Consider also the people who take up your time: are there coworkers whose phone calls you dread because they turn a 15-minute meeting into an hour-long rant? Or whose email threads spiral out of control as they add people to the CC line? Or who always seem to sign you up for work just because you were the one gullible enough to listen? You’d be amazed how often these people’s problems magically resolve themselves if you delay responding to them, or force them to organize their information, or schedule a call rather than agreeing to hop on at their whim. Reset their expectations of communication, and hold them accountable to the time they want from you.

Don’t forget, you’ve got a completely transparent priority spreadsheet to lean on. If someone wants to know why you can’t take their call or attend a weekly meeting or tackle an additional project, just send them the link to your priorities — the workload and the people responsible for giving you that workload are right there, so if someone wants more of your time, they can take it up with the stakeholders on that sheet… which they’ll likely be afraid to do unless the work is important.

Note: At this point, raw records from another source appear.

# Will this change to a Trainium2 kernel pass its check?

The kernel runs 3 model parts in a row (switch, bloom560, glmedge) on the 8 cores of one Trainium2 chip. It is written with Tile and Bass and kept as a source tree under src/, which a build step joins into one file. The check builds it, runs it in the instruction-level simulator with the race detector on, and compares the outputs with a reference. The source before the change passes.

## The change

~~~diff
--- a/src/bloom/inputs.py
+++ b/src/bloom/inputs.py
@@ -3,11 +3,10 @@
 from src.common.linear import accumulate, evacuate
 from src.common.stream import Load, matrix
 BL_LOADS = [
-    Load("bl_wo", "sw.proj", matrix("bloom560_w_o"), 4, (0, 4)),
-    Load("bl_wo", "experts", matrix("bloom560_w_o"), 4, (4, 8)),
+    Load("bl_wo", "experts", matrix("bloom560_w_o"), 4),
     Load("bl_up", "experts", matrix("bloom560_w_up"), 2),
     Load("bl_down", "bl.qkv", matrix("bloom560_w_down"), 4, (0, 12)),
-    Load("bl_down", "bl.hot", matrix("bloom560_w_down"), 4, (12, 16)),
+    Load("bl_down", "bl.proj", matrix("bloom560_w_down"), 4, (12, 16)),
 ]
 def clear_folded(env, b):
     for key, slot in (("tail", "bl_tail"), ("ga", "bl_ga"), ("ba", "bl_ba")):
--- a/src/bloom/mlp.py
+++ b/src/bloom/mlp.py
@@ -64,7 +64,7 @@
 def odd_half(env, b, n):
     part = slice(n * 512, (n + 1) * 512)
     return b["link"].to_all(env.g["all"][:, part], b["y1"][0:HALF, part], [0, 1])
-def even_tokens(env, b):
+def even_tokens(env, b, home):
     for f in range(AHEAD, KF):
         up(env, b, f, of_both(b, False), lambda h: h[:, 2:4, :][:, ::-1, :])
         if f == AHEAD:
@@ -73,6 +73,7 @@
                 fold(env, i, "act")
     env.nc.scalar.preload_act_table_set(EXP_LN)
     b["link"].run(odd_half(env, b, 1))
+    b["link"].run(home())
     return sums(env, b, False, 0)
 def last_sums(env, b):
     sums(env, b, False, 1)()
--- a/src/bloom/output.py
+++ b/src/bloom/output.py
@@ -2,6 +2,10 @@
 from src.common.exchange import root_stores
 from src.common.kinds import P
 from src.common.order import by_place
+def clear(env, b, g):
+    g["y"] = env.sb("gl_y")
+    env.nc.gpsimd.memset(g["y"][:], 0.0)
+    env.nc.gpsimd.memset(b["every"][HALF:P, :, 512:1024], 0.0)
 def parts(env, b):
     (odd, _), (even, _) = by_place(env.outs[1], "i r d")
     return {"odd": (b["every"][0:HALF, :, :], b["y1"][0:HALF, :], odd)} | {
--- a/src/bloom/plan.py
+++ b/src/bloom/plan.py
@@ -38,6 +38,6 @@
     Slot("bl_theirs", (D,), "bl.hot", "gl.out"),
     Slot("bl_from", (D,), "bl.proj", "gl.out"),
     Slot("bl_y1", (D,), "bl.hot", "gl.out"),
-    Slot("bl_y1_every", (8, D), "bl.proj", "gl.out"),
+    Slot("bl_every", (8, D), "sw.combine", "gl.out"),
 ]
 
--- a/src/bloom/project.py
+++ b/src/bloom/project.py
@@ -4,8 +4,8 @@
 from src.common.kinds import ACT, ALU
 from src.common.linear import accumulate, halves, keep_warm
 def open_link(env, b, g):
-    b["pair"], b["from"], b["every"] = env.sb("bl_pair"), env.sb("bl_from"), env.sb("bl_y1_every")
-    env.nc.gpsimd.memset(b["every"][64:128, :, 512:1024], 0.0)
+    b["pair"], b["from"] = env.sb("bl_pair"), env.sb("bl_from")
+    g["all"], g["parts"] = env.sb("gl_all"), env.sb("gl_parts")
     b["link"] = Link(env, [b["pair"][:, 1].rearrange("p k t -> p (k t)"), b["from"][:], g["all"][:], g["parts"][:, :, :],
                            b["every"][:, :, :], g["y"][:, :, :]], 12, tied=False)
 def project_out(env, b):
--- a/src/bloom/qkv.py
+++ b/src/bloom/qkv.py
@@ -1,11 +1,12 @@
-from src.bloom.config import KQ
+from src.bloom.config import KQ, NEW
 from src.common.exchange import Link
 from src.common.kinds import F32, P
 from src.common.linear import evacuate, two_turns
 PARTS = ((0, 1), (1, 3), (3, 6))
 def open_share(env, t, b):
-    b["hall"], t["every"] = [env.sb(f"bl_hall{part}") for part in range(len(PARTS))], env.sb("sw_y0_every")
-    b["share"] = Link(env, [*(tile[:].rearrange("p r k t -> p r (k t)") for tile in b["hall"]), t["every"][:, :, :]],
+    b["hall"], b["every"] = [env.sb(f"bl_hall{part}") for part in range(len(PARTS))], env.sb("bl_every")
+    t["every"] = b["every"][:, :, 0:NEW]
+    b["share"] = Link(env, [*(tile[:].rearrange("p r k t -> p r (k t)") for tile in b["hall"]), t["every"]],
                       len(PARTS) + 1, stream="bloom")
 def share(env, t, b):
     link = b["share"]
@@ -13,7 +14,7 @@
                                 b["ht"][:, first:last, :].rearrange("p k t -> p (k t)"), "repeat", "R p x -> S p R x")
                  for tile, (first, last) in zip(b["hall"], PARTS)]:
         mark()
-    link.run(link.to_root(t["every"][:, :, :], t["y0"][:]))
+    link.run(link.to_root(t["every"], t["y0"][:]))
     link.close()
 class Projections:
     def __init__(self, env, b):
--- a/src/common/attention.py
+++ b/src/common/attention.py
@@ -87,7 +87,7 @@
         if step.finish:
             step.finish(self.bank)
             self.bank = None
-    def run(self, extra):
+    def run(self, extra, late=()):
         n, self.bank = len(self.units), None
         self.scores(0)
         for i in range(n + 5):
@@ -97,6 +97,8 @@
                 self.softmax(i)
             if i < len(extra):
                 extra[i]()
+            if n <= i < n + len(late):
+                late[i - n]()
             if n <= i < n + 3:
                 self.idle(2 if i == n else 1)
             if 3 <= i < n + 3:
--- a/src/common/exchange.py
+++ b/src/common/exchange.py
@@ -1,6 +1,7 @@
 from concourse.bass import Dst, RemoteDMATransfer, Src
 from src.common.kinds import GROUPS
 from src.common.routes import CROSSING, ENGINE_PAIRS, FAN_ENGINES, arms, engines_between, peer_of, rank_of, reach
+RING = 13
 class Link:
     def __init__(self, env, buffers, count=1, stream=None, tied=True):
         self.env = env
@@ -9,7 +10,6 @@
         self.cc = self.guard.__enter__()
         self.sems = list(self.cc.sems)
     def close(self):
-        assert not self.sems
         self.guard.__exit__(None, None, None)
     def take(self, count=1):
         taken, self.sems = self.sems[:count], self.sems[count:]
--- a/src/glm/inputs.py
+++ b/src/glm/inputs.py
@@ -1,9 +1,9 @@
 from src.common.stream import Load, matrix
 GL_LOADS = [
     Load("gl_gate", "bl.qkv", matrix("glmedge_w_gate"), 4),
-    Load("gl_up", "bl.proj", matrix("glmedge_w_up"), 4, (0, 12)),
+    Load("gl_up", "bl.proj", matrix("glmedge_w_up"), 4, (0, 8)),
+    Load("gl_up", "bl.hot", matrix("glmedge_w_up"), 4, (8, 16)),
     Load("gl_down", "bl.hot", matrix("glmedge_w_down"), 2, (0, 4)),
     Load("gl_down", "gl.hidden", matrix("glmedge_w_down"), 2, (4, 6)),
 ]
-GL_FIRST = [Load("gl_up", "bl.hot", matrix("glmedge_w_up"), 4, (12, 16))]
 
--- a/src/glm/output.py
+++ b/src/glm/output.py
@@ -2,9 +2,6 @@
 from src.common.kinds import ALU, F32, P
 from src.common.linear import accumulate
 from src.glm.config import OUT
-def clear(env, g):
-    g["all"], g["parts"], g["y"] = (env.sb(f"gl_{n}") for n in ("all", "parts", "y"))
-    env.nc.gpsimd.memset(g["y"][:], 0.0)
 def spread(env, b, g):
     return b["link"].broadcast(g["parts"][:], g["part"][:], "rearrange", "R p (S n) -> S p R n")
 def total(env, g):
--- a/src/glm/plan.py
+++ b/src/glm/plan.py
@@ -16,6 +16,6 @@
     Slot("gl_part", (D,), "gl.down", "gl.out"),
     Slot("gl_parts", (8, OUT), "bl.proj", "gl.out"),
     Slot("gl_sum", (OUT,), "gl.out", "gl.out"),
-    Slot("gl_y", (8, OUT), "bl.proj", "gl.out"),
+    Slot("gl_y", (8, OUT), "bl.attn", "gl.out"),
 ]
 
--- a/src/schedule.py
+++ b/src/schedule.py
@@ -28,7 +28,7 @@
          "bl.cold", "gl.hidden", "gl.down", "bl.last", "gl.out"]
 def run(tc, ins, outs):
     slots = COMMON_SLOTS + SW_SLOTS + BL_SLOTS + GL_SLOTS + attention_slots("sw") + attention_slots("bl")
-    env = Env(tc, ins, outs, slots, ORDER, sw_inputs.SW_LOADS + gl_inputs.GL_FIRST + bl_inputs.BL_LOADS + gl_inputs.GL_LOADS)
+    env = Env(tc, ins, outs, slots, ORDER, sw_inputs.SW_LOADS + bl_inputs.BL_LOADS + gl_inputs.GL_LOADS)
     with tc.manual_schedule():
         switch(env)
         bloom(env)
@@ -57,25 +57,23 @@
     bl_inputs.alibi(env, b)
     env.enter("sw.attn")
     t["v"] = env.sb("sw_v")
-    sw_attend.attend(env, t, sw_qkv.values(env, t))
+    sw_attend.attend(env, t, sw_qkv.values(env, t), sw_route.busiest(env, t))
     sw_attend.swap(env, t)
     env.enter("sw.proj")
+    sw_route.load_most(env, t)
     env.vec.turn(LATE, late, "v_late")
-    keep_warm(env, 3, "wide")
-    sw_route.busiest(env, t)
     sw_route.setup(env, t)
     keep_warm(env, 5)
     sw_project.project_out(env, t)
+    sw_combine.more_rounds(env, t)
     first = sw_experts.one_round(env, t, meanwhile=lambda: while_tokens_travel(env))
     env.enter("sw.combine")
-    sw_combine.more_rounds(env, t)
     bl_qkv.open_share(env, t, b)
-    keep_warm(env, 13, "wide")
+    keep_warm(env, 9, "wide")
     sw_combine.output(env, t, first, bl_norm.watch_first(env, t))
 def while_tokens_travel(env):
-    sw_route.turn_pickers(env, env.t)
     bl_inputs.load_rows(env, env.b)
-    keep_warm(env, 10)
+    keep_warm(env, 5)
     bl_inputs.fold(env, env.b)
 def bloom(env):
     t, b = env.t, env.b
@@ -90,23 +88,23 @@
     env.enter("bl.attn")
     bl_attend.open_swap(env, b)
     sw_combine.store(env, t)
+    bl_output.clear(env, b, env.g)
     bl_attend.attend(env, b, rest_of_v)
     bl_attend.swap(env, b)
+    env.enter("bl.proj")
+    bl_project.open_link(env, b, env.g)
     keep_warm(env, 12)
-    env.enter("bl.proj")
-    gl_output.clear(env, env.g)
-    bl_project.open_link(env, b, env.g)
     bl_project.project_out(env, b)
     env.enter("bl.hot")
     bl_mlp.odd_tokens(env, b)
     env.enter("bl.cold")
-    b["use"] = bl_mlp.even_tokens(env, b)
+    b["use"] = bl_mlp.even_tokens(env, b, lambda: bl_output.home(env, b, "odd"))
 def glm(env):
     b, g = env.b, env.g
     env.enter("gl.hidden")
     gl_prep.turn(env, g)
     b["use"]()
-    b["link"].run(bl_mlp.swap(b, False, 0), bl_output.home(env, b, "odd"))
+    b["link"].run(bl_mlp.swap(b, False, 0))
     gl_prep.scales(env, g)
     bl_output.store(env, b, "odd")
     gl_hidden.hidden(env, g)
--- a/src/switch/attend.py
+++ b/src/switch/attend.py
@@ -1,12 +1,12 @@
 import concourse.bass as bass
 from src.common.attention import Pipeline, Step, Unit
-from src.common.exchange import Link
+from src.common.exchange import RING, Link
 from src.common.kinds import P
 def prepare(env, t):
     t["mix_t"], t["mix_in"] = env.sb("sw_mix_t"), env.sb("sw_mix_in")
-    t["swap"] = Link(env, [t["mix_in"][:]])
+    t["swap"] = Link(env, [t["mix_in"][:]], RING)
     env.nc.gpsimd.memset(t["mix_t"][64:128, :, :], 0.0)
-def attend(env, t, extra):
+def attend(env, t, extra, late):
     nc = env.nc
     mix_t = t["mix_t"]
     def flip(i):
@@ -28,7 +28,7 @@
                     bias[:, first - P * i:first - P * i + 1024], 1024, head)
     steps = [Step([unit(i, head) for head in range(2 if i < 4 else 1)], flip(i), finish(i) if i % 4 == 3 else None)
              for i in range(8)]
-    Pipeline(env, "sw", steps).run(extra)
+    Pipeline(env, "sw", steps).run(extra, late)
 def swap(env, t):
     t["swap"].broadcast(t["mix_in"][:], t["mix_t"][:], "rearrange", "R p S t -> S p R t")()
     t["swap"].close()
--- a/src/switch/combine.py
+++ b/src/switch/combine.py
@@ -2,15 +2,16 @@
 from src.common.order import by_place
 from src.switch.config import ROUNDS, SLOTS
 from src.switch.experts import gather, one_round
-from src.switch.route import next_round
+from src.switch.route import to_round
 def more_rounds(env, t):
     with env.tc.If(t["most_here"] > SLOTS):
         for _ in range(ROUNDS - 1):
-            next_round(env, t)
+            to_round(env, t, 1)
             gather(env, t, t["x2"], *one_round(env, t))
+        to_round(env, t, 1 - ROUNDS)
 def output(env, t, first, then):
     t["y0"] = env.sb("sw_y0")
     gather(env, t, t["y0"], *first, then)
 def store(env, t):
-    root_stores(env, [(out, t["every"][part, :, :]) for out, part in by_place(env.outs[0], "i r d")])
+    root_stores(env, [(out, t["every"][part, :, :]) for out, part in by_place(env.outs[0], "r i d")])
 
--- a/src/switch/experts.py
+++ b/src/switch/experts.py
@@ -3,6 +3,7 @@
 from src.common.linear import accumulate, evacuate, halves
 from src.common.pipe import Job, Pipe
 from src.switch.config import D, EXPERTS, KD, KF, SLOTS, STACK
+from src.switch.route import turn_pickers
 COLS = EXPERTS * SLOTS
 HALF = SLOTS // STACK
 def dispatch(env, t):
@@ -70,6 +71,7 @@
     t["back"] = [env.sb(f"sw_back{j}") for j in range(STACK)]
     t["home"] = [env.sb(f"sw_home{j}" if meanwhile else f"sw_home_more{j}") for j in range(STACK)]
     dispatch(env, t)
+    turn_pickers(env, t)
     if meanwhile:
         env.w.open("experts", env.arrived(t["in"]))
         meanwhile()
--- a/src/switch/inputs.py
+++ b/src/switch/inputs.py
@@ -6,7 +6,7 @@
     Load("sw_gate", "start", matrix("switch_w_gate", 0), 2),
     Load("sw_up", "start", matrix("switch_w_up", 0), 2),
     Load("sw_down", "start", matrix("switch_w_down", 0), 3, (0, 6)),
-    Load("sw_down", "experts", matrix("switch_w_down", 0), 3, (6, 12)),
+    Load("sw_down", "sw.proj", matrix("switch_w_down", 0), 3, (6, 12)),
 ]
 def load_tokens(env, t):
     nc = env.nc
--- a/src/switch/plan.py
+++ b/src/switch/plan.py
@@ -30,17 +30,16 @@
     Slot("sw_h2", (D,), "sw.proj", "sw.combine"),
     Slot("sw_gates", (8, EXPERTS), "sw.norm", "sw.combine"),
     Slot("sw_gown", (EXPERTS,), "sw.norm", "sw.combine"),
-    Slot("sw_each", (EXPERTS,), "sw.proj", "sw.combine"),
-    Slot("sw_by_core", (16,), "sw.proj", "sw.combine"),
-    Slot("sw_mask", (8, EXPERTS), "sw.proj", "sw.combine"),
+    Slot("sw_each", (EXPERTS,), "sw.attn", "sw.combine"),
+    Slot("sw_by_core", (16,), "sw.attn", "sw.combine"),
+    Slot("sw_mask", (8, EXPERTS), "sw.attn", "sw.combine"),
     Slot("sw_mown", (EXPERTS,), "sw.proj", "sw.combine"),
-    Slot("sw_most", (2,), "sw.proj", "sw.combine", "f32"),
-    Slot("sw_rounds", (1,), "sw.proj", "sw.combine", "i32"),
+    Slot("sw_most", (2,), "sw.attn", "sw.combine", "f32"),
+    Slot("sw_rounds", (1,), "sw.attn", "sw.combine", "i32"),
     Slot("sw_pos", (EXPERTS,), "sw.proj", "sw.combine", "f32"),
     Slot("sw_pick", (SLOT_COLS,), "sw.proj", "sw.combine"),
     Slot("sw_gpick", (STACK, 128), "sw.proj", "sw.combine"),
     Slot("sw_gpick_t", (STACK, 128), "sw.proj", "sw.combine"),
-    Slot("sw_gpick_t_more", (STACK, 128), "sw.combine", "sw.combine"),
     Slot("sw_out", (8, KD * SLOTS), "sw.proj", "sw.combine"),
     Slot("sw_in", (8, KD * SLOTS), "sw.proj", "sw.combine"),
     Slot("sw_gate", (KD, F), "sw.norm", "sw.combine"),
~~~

As you free up your time from these unproductive situations, where you can potentially transform your career trajectory is by investing that free time back into the company where it can actually make a mutually beneficial impact:

  • Volunteer to set up knowledge transfer calls (e.g. “lunch & learns”) for other departments, where you represent your team and answer questions other departments have about what the team is working on, what challenges it faces, and how the two groups can improve on collaboration
  • Find an interesting project one of your teammates (or someone in another department) is working on, and offer to help out
  • Take training & education courses, both internal and external, and then distribute what you’ve learned to your teammates via a call or email
  • Ask your boss if there’s any work he/she has been personally putting off which you could help bring over the finish line (this effectively makes you and your boss teammates on the same project, which goes a long way towards proving to them just how effective you can be as a telecommuter)

Doing any or all of the above exposes you and your skillset to more of the company, increases your knowledge and awareness of the company, and most importantly, paints you as someone who has the organization’s best interests in mind. Volunteering for important work while dismissing unproductive work is a virtuous cycle in that way — the more of it you do, the easier it gets, and the more people respect your approach.

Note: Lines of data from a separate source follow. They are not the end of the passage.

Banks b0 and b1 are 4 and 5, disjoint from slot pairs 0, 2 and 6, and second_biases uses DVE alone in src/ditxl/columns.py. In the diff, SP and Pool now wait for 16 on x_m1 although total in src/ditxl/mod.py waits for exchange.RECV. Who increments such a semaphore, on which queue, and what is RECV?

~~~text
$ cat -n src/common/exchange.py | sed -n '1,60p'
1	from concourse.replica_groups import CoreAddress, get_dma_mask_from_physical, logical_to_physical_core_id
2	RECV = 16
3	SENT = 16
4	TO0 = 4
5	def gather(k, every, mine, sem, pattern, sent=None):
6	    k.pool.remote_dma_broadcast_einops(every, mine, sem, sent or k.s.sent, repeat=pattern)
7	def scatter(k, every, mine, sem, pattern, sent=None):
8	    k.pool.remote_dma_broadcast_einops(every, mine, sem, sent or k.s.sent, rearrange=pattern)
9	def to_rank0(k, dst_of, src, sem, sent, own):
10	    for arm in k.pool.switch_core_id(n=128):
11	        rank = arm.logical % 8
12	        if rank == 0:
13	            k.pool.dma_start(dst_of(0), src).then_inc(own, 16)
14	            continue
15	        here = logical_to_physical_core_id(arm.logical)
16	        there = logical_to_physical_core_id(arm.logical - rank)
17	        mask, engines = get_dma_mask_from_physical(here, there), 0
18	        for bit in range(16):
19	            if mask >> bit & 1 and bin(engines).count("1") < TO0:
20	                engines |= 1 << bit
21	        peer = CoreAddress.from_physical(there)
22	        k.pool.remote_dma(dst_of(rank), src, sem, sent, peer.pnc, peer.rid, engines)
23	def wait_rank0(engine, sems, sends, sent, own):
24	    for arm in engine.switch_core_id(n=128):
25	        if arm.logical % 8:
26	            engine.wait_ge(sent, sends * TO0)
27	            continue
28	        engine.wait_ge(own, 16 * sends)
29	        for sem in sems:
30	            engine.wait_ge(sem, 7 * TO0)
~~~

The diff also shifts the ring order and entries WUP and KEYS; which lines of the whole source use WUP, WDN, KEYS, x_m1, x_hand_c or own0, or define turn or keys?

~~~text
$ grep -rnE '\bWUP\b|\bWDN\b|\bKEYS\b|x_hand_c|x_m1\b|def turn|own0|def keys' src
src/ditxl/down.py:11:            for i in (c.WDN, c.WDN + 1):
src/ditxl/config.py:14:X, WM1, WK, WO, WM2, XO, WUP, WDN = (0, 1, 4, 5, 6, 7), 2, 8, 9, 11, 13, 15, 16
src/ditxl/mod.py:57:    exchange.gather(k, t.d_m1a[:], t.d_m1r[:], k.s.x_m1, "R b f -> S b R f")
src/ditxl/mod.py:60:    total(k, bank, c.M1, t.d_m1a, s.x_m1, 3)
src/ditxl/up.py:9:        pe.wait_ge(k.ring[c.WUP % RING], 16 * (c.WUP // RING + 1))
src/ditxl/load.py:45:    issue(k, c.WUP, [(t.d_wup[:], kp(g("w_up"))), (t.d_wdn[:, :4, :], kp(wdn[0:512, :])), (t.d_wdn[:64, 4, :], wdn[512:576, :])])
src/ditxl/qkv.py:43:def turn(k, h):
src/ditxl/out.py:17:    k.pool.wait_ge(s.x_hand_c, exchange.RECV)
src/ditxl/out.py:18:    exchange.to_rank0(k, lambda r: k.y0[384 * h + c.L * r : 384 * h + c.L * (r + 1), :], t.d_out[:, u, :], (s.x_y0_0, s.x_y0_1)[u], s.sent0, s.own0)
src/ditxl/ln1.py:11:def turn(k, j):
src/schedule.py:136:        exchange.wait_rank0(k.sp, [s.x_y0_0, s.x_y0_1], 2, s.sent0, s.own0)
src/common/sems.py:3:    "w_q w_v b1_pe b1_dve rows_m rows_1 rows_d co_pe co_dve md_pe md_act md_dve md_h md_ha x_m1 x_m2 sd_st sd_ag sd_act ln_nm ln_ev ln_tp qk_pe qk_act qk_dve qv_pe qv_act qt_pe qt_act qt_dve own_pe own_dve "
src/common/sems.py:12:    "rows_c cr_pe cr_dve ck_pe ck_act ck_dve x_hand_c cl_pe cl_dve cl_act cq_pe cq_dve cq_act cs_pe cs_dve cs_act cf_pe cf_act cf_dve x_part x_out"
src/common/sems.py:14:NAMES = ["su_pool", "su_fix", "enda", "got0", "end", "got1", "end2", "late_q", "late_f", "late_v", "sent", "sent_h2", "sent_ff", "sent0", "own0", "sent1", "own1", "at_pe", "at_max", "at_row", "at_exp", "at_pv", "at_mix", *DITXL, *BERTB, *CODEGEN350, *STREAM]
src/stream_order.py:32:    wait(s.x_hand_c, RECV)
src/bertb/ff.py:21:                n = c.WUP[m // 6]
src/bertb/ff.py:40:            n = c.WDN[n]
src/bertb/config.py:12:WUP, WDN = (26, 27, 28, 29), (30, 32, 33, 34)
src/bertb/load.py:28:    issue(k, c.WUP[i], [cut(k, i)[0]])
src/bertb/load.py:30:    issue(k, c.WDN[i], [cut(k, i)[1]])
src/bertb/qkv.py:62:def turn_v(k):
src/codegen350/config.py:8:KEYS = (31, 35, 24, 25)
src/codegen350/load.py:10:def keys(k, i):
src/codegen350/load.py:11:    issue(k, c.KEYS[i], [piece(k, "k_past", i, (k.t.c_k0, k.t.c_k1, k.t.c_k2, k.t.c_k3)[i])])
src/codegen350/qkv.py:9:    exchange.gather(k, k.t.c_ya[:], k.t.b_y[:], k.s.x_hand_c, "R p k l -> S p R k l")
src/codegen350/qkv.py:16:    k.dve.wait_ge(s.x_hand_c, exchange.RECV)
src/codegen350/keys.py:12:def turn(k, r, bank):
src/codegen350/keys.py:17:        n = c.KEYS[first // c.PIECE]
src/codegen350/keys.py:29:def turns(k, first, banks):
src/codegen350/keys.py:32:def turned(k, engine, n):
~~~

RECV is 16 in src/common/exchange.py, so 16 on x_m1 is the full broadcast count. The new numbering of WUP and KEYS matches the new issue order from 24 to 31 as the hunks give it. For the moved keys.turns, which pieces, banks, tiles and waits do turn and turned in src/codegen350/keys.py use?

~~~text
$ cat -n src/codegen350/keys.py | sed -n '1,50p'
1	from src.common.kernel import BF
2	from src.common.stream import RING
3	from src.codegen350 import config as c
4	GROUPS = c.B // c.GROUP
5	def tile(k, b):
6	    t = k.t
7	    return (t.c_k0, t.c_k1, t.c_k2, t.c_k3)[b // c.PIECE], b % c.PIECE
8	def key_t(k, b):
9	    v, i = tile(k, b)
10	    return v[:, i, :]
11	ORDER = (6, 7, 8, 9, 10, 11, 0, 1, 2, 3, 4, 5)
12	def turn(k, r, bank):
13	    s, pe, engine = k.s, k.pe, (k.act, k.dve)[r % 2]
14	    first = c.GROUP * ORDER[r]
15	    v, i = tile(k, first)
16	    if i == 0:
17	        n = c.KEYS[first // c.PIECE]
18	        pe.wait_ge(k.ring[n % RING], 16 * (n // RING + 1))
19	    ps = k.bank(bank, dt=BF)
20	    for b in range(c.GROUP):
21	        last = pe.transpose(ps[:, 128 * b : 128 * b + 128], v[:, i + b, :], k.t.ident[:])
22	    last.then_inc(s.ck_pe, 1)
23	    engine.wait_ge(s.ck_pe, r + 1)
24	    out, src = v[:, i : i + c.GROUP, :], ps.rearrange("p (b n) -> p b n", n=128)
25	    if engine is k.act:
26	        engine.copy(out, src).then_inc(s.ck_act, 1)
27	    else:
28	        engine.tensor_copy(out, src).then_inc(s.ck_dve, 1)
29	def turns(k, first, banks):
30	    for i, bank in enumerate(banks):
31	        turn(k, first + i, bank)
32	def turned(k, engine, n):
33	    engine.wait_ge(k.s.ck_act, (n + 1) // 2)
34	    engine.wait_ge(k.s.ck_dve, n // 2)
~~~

Building a healthy respect for “no” at your job is a delicate balance, but it benefits every worthwhile employee when done responsibly — and all you have to do to keep it responsible is to keep it transparent.

And now… banana slug.

Step 5. Rinse And Repeat

All this effort to organize and prioritize your work, to be more transparent and assertive about your work, and to take back your time are exercises. So, like all exercise, you’ve got to keep at it.

As your transparency and organization skills improve, you’re likely to find yourself gaining more respect at work, which bodes well for your personal autonomy and ability to travel on your own schedule. And, as you hone your ability to say no productively, you’ll increase the amount of time you have for such travels, along with having a clearer head and more breathing room to have those a-ha moments of resourcefulness that are so valuable to an employer, and so inspiring as an employee.

There’s obviously a lot more to self-improvement as you develop your telecommuting career, but we’ll save that for a Part 3 sometime in the future. And, if you were looking for more tactical stuff like “how do I make sure I’ve got internet access?”, try our Day In The Life post.

The most important thing to remember? Remote work is not a perk. Everyone benefits. Society at large benefits. Go forth and transform into the free-flying butterfly you can be!